Armstrong’s Economic Impact Tops $200 Million
(July 12, 2012) Armstrong generated $209 million in economic activity for the region during fiscal year 2011 (July 1, 2010-June 30, 2011), according to a study conducted for the Board of Regents by the Selig Center for Economic Growth in the University of Georgia's Terry College of Business.
Armstrong’s initial spending of $82.3 million for payroll and goods and services, coupled with student spending of $90.5 million, generated an additional $35.9 million of re-spending in the community, for a total economic impact of $209 million. Re-spending accounts for the multiplier effect of those dollars as they are spent again in local businesses in the community.
The study also shows that while Armstrong created 515 full- and part-time jobs on campus, the institution generates a total of 2,074 jobs in the community due to university-related spending on goods, services and payroll. In addition to spending-related effects, the university contributes to the social fabric of the community through an array of cultural offerings in arts, music and theatre, in addition to lectures, conferences and presentations.
Construction projects on the Armstrong campus had an additional impact of $7.8 million above the $208 million. The construction projects alone supported an additional 70 jobs in the region.
The results of the study, announced by the Board of Regents of the University System of Georgia (USG), state that Georgia’s public university system had a $13.2 billion economic impact on the state’s economy. The 35 institutions in the USG generated 3.4 percent of the state’s total number of jobs during fiscal year 2011. Researchers found that, on average, for every dollar of initial spending by an institution, an additional 39 cents was generated for the local economy.
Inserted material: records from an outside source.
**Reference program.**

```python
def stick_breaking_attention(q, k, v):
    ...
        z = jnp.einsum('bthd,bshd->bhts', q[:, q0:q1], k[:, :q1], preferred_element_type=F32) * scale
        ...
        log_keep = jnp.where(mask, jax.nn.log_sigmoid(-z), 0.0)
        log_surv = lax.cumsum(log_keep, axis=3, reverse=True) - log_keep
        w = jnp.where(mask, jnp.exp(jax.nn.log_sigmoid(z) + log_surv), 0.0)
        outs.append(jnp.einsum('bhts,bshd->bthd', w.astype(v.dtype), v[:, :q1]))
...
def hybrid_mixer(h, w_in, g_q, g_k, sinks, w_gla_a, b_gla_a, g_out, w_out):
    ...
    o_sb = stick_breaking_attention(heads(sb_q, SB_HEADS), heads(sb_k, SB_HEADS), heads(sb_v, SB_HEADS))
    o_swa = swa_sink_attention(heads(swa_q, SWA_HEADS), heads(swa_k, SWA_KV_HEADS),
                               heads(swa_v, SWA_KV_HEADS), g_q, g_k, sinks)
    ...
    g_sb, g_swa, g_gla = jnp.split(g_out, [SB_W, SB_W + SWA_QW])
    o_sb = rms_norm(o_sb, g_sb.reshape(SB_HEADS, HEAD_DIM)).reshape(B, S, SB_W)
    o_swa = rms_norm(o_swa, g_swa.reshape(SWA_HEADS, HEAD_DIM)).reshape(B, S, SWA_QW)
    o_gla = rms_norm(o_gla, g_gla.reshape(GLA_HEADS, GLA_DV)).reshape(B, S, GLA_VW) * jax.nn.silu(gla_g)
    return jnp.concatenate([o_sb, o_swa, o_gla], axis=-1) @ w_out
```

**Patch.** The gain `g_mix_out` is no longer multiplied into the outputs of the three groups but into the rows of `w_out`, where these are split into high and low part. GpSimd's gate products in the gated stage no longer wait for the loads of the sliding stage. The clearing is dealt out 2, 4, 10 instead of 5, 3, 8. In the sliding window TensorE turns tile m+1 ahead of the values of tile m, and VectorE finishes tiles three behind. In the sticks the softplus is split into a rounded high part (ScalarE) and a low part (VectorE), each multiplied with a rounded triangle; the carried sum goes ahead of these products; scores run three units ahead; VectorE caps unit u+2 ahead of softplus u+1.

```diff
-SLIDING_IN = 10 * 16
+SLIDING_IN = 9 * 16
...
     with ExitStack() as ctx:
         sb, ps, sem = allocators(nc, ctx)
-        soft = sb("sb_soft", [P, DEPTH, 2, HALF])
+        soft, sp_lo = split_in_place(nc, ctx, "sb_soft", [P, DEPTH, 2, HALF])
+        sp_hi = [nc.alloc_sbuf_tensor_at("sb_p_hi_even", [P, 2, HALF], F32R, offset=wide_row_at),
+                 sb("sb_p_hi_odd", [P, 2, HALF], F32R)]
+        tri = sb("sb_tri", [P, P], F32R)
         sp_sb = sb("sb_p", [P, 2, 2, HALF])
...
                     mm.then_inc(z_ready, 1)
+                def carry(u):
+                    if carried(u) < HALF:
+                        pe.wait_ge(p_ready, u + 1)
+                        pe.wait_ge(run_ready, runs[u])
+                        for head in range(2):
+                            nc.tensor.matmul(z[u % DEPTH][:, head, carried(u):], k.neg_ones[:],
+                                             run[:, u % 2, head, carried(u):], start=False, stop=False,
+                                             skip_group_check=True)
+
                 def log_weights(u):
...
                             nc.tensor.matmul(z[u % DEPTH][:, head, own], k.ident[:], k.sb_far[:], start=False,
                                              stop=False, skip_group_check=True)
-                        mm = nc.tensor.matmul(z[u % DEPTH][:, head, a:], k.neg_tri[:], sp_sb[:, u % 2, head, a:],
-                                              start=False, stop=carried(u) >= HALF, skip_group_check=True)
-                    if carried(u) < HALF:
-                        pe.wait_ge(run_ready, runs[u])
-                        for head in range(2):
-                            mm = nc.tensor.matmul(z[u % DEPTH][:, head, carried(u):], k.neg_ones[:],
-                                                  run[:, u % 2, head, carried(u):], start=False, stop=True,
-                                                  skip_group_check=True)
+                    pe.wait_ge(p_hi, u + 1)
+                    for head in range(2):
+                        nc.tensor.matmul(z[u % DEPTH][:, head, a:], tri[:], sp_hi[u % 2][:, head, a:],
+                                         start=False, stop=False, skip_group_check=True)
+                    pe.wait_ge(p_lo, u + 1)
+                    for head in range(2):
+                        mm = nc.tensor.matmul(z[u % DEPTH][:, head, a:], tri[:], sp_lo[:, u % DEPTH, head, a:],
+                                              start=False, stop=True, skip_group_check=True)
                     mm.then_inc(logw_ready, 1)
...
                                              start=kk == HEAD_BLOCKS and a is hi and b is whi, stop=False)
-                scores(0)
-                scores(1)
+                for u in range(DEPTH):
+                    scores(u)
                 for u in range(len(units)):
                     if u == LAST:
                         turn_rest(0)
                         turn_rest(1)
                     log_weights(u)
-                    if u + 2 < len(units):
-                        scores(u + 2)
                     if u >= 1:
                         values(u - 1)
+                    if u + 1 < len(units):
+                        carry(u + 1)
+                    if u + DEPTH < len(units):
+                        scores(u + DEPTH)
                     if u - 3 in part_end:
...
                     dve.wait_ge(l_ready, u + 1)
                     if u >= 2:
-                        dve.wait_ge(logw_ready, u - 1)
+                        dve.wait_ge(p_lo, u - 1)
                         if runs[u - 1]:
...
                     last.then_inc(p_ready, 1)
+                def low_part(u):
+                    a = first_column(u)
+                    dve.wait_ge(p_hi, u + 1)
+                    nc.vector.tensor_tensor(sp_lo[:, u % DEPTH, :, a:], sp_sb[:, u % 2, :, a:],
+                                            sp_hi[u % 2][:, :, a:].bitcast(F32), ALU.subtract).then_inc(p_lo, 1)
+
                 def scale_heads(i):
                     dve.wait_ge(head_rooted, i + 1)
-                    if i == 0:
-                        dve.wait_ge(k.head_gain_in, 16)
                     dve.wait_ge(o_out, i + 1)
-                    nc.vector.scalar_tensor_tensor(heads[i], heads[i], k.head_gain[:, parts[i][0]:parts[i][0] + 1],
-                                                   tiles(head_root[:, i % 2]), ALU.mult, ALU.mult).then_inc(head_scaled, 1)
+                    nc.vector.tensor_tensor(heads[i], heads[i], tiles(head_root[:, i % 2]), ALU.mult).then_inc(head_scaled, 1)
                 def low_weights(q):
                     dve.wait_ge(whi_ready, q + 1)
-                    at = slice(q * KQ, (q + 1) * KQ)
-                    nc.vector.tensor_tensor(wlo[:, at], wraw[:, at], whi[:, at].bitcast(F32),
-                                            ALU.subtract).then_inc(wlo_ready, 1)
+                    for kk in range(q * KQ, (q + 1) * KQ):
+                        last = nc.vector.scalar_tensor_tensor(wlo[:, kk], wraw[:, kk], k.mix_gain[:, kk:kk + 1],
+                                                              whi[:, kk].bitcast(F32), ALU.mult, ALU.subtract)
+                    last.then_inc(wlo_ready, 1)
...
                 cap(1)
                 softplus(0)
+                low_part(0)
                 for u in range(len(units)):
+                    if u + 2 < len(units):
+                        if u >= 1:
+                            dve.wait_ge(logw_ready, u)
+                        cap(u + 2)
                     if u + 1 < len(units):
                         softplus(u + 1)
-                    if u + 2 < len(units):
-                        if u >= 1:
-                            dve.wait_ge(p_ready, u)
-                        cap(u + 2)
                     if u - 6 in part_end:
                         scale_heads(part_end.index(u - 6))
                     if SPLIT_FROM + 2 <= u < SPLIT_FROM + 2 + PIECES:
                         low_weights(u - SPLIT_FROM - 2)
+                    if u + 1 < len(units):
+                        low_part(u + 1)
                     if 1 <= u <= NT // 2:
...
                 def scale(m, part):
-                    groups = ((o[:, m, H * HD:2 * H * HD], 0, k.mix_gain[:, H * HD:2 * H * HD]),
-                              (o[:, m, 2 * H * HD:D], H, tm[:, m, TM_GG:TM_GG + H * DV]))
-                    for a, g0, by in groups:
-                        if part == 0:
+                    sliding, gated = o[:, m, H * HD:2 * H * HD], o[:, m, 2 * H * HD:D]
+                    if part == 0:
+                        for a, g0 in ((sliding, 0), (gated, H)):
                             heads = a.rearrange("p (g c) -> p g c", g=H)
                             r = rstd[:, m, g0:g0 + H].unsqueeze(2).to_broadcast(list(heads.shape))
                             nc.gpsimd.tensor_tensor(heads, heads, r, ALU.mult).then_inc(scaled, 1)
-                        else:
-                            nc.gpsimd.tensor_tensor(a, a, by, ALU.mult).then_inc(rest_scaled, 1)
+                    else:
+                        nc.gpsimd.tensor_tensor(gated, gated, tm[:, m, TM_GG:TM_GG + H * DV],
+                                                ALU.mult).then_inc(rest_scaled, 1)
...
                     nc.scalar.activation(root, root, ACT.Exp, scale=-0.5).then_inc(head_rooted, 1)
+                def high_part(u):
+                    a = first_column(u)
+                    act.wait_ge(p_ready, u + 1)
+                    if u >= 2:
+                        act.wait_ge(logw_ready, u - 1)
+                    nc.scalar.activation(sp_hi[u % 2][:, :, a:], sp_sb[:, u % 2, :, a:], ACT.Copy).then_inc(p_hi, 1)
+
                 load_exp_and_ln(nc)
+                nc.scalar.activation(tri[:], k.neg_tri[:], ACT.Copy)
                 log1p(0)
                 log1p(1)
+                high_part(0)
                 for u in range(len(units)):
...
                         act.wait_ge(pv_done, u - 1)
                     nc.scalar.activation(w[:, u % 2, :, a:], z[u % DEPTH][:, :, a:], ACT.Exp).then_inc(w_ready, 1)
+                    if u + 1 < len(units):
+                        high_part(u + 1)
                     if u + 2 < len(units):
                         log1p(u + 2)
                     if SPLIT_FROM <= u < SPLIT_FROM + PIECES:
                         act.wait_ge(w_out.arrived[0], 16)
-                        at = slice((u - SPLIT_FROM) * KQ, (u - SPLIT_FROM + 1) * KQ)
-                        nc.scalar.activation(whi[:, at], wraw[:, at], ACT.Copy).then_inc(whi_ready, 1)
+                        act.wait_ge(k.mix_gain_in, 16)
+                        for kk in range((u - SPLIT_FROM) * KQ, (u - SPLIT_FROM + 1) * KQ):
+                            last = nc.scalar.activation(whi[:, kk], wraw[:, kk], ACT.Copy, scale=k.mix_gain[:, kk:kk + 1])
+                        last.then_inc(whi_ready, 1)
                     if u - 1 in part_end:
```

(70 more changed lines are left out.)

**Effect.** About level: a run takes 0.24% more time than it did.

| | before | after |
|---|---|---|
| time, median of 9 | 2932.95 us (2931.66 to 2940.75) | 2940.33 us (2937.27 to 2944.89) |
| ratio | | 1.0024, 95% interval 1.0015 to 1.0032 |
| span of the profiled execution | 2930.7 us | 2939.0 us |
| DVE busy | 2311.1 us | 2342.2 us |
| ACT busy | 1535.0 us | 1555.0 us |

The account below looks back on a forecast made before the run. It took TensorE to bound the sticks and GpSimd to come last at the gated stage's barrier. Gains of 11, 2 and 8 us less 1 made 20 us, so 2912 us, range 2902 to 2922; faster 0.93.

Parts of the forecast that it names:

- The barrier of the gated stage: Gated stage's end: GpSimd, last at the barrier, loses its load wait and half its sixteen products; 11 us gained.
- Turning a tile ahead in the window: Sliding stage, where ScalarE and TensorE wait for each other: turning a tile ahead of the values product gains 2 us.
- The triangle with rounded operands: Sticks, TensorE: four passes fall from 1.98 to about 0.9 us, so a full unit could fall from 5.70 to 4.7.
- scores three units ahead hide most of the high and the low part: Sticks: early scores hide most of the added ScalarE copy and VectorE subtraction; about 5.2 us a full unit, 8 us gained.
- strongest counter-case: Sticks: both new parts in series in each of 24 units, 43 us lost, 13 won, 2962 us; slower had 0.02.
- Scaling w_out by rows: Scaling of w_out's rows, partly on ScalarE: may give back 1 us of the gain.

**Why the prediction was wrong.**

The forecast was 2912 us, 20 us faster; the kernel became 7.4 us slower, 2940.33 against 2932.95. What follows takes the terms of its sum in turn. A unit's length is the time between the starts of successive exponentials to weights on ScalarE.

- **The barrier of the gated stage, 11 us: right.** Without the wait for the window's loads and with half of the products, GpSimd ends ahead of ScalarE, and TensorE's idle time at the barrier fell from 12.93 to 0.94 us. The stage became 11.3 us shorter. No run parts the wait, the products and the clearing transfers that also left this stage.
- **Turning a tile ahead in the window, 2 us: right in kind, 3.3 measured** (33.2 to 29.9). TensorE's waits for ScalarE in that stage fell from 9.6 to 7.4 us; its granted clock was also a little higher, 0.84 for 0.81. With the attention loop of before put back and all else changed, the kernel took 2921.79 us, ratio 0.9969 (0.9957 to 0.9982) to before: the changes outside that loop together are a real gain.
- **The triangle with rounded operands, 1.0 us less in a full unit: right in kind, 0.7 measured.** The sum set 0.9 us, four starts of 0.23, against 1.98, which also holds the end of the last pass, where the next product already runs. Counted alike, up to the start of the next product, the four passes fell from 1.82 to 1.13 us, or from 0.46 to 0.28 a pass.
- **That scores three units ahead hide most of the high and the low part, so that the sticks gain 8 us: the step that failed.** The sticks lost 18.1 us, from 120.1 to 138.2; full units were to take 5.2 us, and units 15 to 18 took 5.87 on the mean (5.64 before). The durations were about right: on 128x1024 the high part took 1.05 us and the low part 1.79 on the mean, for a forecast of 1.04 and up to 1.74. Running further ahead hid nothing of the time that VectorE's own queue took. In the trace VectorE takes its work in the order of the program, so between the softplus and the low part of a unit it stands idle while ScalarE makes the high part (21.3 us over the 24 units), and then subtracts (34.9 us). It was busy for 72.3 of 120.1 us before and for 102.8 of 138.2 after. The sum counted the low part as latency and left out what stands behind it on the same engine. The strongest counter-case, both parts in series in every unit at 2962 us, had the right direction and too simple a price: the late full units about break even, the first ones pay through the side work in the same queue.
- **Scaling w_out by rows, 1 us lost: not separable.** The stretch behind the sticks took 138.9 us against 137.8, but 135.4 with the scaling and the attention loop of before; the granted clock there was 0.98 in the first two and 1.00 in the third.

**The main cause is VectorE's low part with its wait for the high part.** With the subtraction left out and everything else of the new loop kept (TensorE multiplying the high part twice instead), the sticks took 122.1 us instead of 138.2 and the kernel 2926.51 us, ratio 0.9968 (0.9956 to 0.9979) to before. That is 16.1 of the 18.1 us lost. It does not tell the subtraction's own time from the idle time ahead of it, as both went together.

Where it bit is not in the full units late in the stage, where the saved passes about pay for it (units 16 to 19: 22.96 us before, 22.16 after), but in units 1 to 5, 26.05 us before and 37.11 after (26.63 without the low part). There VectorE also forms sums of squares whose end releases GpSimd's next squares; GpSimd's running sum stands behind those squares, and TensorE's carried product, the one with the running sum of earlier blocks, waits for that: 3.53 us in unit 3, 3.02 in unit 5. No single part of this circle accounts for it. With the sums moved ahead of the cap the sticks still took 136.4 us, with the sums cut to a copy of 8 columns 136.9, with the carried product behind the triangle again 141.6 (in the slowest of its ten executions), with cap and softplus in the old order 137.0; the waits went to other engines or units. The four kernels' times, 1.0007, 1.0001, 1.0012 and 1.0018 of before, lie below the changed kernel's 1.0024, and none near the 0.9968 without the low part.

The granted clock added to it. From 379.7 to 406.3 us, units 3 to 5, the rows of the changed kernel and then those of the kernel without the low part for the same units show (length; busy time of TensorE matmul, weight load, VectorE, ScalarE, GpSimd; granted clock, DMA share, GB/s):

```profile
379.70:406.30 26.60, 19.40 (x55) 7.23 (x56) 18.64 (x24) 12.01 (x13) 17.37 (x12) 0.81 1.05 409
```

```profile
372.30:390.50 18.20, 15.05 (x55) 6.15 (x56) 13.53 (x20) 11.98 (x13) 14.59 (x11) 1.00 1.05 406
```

In similar fashion, for each job created on campus there are 1.9 off-campus jobs that exist because of spending related to the institution.
“Although the university system's long-term impact on the state and local communities is more difficult to quantify than year to year spending impacts, it is arguably more important because of the substantial contribution to regional economic development through educating the workforce of today and the leaders of tomorrow," said Michael Toma, professor of economics at Armstrong and director of the university’s Center for Regional Analysis.